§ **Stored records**
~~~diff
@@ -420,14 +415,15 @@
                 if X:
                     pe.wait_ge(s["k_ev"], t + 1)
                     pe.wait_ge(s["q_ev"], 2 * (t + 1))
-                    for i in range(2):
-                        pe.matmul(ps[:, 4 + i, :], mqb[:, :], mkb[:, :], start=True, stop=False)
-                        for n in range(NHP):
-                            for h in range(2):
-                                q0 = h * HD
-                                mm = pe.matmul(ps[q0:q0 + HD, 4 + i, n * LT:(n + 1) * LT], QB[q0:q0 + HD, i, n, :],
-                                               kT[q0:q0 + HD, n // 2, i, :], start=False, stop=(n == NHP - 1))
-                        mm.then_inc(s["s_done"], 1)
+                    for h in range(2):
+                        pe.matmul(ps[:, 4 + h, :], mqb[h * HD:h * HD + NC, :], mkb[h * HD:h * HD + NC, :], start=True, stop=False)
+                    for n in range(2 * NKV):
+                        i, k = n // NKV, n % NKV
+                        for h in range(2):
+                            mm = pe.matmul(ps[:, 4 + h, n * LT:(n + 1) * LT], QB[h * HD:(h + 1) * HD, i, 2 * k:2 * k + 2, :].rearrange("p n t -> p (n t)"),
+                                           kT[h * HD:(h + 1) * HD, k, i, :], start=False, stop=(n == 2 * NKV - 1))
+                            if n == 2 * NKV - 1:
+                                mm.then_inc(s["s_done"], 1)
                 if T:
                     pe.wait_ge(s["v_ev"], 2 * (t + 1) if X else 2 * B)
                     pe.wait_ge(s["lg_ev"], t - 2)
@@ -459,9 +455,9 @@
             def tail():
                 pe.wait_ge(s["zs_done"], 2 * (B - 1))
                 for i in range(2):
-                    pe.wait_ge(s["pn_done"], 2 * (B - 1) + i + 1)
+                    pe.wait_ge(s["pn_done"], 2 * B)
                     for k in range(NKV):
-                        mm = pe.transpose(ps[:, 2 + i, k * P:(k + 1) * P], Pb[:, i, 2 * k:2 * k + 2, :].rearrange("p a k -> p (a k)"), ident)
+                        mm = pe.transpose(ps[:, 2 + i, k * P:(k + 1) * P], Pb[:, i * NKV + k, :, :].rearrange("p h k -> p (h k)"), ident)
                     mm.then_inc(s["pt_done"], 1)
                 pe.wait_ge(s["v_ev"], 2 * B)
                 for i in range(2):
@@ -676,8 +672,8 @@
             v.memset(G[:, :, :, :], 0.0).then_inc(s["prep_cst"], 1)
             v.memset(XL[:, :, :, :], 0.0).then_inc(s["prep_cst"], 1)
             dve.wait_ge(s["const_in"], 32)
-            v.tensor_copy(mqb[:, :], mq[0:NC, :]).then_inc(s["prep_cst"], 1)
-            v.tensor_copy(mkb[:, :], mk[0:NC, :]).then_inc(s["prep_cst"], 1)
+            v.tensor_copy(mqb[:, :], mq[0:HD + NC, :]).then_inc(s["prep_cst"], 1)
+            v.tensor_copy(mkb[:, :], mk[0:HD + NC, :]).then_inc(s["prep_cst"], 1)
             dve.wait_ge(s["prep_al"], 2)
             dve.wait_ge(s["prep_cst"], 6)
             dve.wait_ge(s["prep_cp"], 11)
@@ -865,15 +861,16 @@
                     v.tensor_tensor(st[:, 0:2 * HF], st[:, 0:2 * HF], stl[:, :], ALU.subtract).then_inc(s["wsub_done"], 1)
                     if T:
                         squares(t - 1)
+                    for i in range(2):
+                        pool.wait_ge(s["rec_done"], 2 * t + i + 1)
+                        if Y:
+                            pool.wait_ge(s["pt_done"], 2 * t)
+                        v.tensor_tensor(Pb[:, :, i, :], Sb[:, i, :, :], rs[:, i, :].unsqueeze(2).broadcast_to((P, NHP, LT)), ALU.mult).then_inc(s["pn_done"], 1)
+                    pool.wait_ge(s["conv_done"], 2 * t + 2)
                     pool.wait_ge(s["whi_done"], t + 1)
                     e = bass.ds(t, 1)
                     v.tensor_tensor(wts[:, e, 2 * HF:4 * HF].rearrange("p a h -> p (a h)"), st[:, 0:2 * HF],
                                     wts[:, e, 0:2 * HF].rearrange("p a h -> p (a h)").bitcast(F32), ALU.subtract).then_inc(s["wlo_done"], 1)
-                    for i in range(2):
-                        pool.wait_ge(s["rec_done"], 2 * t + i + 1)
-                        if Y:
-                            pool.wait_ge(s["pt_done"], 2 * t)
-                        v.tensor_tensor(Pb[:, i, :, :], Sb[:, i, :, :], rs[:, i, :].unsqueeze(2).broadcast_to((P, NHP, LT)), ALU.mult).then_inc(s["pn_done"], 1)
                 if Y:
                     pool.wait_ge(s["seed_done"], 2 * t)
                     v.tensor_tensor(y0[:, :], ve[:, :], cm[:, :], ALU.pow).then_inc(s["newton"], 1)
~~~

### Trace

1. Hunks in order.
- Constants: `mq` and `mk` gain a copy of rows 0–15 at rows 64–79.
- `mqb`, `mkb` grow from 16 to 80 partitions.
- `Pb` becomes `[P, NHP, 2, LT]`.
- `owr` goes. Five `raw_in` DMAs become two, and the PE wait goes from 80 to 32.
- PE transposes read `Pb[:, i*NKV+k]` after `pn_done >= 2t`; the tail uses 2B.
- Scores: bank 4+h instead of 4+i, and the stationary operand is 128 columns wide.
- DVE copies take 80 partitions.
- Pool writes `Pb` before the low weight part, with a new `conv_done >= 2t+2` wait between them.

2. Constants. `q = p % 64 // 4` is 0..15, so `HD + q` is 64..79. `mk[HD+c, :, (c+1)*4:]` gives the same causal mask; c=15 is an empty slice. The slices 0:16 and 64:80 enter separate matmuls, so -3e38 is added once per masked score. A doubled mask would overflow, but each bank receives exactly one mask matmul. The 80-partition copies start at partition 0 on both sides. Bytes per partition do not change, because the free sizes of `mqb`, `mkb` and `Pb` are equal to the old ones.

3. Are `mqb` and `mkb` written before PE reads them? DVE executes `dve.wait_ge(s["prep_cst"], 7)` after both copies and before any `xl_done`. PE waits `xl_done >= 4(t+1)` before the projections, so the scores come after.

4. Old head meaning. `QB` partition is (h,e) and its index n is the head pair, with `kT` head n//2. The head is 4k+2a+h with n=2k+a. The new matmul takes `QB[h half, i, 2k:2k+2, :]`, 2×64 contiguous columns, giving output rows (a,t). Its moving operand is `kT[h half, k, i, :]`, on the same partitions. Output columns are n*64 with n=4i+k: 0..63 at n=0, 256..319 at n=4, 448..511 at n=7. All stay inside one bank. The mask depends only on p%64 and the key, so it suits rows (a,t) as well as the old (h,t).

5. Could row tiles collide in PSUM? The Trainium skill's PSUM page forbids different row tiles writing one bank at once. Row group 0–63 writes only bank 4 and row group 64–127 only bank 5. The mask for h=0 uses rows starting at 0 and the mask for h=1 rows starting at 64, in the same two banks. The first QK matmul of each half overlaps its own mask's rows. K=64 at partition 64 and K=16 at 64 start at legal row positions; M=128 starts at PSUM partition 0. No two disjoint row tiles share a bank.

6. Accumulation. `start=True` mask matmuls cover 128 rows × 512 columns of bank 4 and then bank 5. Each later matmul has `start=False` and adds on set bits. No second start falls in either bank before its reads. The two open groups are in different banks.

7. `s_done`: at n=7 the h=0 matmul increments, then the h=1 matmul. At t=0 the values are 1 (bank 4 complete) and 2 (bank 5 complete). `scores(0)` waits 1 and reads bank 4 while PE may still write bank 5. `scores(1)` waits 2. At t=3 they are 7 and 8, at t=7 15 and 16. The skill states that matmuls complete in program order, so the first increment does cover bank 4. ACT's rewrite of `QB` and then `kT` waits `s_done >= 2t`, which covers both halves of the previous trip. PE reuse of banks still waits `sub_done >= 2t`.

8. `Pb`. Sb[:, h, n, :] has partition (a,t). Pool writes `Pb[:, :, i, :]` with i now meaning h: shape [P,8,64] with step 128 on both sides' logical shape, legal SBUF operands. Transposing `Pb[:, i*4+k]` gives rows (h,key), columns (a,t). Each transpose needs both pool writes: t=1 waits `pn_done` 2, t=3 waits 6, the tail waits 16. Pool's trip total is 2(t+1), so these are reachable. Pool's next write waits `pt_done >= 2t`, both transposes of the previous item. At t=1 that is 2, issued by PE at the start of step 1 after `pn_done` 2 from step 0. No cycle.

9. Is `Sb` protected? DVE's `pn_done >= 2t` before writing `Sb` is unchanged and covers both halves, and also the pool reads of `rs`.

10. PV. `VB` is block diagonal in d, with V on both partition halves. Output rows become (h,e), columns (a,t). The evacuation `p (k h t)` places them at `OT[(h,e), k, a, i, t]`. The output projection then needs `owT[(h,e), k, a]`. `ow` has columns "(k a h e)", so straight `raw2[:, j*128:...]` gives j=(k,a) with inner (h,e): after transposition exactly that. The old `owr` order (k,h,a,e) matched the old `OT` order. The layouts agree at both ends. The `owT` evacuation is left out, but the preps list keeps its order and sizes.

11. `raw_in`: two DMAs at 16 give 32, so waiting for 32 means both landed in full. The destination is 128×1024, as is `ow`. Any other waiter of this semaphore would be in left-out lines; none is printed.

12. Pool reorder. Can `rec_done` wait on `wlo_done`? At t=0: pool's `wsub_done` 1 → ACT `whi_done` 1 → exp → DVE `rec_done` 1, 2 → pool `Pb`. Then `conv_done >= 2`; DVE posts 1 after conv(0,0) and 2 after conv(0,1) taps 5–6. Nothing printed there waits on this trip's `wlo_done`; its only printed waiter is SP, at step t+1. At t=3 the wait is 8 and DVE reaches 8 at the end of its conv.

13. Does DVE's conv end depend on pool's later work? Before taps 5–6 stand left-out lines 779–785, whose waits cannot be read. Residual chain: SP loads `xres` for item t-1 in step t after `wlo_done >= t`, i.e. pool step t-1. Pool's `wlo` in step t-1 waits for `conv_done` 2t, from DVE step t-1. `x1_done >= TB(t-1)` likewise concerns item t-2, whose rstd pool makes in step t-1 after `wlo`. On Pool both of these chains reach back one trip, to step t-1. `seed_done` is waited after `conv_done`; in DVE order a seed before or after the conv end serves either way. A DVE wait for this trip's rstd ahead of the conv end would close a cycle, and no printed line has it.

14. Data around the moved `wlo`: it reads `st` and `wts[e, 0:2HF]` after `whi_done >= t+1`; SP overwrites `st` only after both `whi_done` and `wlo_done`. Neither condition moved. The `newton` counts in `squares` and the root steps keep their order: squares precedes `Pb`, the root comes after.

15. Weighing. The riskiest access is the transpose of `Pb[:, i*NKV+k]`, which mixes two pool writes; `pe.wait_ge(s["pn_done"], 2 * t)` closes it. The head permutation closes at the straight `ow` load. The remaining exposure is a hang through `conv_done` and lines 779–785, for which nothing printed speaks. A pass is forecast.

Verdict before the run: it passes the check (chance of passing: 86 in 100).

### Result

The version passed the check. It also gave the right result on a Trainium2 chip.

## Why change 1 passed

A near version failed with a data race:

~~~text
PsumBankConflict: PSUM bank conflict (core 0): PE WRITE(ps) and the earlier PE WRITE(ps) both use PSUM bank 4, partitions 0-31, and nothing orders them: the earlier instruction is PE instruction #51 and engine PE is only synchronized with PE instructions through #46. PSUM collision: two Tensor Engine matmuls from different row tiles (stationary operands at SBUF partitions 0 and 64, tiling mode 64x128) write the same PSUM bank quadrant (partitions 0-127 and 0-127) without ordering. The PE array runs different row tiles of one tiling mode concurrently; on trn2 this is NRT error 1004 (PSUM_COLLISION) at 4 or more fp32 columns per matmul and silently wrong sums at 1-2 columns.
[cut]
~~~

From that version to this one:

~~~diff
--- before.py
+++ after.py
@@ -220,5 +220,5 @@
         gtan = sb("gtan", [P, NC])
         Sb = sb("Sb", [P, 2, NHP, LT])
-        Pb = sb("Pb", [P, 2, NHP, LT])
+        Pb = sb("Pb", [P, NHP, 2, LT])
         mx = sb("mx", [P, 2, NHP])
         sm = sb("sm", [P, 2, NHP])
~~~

§ **Exercise details**
Both end lines included, restate word for word the lines above from the line with "order and sizes." to the line with "12. Pool reorder.", and nothing else.

§ **Solution**
10. PV. `VB` is block diagonal in d, with V on both partition halves. Output rows become (h,e), columns (a,t). The evacuation `p (k h t)` places them at `OT[(h,e), k, a, i, t]`. The output projection then needs `owT[(h,e), k, a]`. `ow` has columns "(k a h e)", so straight `raw2[:, j*128:...]` gives j=(k,a) with inner (h,e): after transposition exactly that. The old `owr` order (k,h,a,e) matched the old `OT` order. The layouts agree at both ends. The `owT` evacuation is left out, but the preps list keeps its order and sizes.

11. `raw_in`: two DMAs at 16 give 32, so waiting for 32 means both landed in full. The destination is 128×1024, as is `ow`. Any other waiter of this semaphore would be in left-out lines; none is printed.

12. Pool reorder. Can `rec_done` wait on `wlo_done`? At t=0: pool's `wsub_done` 1 → ACT `whi_done` 1 → exp → DVE `rec_done` 1, 2 → pool `Pb`. Then `conv_done >= 2`; DVE posts 1 after conv(0,0) and 2 after conv(0,1) taps 5–6. Nothing printed there waits on this trip's `wlo_done`; its only printed waiter is SP, at step t+1. At t=3 the wait is 8 and DVE reaches 8 at the end of its conv.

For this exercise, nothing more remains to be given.